Experimental program
Comparison scheme
Effect test

Embodiment 1

[0051] Example 1 Preparation of duck plague virus gE gene ET region seamless deletion strain DPV CHv-gEΔET

[0052] Duck plague virus gE gene ET region traceless deletion strain DPV CHv-gEΔET, its construction method comprises the following steps:

[0053] 1. Prepare GS1783 electroporation competent, electrotransform pBAC-DPV plasmid

[0054] (1) Escherichia coli with pBAC-DPV plasmid was revived in LB solid medium containing chloramphenicol, cultured overnight at 37°C; single colonies were inoculated in LB liquid medium containing chloramphenicol, and cultivated overnight at 37°C;

[0055] (2) Extract the pBAC-DPV plasmid according to the operating instructions of the QIAGEN Plasmid Midi Kit;

[0056] (3) Resuscitate GS1783 frozen-preserved bacteria in LB solid medium, culture overnight at 30°C;

[0057] (4) Pick a single colony of GS1783 and inoculate it in 5 mL of LB liquid medium, and culture it overnight at 30°C to obtain a seed solution;

[0058] (5) Add 5mL seed liqu...

Embodiment 2

[0160] Example 2 Determination of the growth curve of DPV CHv-gEΔET of the traceless deletion strain

[0161] 1. Determination of one-step growth curve

[0162] The parental virus DPV CHv and gE gene ET region traceless deletion strain DPV CHv-gEΔET were inoculated into DEF cells at 2 MOI, and the supernatant and cells were collected at 6h, 12h, 18h, and 24h after inoculation, and each time point was repeated three times. After the collection was complete, the freeze-thaw was repeated twice, and the virus titer was detected in a 96-well plate. The results showed that the deletion of the ET region of the gE gene affected the replication of the DPV CHv virus.
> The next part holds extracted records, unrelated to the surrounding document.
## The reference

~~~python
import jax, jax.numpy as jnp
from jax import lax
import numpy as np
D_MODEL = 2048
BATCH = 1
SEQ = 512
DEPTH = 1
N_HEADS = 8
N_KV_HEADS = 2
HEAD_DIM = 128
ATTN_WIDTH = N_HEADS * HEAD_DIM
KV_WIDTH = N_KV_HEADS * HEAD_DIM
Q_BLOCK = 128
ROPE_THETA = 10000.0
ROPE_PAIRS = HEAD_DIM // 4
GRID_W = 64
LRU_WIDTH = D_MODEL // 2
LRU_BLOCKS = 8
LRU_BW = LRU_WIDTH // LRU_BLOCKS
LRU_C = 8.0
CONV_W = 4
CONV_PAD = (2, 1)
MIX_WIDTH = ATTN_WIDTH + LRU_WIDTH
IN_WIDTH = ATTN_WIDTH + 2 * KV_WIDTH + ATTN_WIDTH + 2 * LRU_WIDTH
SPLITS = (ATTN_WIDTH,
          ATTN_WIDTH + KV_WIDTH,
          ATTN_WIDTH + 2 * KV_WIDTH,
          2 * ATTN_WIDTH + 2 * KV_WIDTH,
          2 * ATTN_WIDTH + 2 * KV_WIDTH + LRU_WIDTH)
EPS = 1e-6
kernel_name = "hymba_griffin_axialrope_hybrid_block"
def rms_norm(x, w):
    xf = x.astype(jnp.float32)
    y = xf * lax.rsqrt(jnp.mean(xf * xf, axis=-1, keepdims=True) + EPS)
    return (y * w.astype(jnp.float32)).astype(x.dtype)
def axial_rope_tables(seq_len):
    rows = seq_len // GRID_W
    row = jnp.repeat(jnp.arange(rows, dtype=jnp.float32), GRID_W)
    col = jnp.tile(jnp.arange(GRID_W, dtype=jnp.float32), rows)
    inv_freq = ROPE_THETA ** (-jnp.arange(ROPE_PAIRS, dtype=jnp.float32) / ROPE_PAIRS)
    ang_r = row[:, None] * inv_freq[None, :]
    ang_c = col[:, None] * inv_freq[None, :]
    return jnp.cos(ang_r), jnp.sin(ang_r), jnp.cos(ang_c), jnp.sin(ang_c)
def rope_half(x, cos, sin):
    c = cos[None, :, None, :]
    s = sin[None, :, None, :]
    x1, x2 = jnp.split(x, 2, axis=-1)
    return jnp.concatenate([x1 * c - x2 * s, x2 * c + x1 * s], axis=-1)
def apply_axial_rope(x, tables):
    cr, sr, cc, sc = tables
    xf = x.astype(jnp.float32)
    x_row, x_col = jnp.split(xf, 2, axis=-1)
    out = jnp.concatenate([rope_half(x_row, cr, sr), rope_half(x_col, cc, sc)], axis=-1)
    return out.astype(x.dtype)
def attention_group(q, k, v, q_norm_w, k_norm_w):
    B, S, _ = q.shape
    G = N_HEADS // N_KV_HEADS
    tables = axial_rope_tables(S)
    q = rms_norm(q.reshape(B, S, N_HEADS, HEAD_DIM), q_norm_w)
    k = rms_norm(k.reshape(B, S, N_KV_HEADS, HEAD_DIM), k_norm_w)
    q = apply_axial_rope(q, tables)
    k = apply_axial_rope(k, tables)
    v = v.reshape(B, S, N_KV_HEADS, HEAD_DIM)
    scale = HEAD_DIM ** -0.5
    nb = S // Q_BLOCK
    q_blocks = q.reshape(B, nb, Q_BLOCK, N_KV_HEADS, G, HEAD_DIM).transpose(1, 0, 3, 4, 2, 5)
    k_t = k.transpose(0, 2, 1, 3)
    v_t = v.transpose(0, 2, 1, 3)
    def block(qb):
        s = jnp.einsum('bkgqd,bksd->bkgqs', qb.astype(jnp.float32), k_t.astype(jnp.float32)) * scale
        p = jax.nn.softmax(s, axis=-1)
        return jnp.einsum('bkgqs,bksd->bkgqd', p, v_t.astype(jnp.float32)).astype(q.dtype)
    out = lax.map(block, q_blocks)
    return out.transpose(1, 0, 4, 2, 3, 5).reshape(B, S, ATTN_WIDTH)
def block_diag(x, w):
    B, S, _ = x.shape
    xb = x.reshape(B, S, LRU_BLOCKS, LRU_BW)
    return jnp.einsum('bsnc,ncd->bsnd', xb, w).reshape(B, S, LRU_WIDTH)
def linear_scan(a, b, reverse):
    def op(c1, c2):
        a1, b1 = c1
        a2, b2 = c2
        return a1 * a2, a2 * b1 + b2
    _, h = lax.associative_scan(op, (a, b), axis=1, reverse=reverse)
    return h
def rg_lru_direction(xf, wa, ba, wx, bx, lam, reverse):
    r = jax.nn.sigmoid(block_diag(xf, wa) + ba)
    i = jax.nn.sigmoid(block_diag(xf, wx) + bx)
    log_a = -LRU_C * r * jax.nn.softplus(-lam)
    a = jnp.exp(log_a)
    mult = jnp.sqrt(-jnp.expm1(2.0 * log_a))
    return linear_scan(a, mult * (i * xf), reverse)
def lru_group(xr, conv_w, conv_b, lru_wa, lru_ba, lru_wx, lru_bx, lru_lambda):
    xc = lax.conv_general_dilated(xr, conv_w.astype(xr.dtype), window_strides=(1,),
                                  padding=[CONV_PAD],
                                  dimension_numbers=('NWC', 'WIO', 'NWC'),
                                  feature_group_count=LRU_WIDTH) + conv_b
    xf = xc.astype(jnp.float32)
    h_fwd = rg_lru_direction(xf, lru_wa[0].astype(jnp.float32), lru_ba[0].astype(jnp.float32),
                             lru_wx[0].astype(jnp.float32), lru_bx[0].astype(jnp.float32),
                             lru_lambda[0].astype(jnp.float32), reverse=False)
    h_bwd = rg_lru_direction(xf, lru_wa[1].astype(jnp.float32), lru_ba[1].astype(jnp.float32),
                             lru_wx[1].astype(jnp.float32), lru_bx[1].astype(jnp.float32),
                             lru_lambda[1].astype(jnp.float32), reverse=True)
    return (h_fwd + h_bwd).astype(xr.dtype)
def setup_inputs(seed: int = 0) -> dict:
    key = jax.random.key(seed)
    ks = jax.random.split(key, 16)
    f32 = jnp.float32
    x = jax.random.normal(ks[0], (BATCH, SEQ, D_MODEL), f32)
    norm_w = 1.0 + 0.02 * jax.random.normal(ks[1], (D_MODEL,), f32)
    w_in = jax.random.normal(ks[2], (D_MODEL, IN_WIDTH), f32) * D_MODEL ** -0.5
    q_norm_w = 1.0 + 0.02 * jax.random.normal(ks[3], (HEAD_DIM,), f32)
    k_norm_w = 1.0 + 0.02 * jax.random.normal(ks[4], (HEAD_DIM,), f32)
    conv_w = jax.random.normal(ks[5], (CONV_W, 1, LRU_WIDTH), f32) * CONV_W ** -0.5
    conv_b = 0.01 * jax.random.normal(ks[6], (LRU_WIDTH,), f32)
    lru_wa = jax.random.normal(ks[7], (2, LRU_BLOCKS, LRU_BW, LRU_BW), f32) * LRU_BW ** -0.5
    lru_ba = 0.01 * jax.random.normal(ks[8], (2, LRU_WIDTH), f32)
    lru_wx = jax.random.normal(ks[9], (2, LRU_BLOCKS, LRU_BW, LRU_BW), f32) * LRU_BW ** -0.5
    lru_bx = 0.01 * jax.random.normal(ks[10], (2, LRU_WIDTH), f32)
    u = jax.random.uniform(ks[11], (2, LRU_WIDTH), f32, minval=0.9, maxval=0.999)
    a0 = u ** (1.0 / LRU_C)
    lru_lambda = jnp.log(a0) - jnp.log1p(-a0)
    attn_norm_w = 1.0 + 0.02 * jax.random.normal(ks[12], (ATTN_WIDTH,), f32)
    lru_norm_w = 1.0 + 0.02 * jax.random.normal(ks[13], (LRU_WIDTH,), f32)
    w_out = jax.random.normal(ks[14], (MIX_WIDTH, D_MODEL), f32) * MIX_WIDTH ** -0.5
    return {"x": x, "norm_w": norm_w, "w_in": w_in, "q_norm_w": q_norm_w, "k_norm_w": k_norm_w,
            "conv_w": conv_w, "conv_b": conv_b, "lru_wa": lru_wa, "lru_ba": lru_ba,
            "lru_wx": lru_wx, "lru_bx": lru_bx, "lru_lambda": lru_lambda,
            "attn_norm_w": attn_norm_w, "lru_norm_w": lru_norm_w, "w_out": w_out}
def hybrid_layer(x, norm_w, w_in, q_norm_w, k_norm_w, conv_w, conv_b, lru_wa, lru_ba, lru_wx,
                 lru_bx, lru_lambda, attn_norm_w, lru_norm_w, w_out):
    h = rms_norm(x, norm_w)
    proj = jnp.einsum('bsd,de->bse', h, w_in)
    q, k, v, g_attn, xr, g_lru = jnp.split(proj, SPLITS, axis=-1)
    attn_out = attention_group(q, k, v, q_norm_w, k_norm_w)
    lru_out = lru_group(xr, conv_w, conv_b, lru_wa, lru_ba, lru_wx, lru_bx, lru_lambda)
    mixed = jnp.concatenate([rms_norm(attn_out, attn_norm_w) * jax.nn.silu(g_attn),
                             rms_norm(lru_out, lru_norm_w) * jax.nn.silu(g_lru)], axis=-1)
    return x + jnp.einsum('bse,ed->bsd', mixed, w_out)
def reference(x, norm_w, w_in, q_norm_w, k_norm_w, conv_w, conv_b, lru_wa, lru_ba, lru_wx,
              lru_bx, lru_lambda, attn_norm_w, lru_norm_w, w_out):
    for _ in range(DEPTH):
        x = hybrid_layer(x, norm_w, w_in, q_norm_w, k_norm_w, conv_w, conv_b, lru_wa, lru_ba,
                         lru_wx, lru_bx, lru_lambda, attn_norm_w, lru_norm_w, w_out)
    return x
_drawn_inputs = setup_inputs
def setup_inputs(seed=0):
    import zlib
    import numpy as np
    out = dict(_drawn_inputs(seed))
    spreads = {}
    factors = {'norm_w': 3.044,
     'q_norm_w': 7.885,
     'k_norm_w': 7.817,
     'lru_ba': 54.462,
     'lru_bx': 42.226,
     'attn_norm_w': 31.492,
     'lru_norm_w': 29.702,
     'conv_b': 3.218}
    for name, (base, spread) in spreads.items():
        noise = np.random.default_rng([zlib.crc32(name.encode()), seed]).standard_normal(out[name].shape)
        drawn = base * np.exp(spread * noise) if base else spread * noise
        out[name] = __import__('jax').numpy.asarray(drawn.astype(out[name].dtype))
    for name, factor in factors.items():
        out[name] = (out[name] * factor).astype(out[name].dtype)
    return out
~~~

[0163] 2. Determination of multi-step growth curve

[0164] The parental virus DPV CHv and gE gene ET region traceless deletion strain DPV CHv-gEΔET were inoculated into DEF cells at a MOI of 0.01, and the supernatant and cells were collected 12h, 24h, 48h, and 72h after inoculation, and each time point was repeated thre...

Embodiment 3

[0165] Example 3 Plaque formation experiment of DPV CHv-gEΔET strain without trace deletion

[0166] Inoculate the parental virus DPV CHv and gE gene ET region traceless deletion strain DPV CHv-gEΔET at 0.01 MOI to a 6-well plate filled with DEF cells, 37°C, 5% CO 2 After absorbing for 2 hours, remove the supernatant, add 2 mL of 1% methylcellulose, 37 ° C, 5% CO 2 After culturing for 48 h, remove 1% methylcellulose, wash 3 times with PBS, fix overnight at 4°C with 4% paraformaldehyde, wash 3 times with PBS, add H 2 o 2 The mixture mixed with methanol at a volume ratio of 1:50 was incubated at room temperature for 30 minutes, washed 3 times with distilled water, added 5% BSA blocking solution, incubated at room temperature for 30 minutes, added rabbit anti-DPV, incubated overnight at 4°C, washed 3 times with PBS, added Biotinylated goat anti-rabbit IgG, incubated at 37°C for 30 minutes, washed 3 times with PBS, added dropwise SABC substrate, incubated at 37°C for 30 minutes,...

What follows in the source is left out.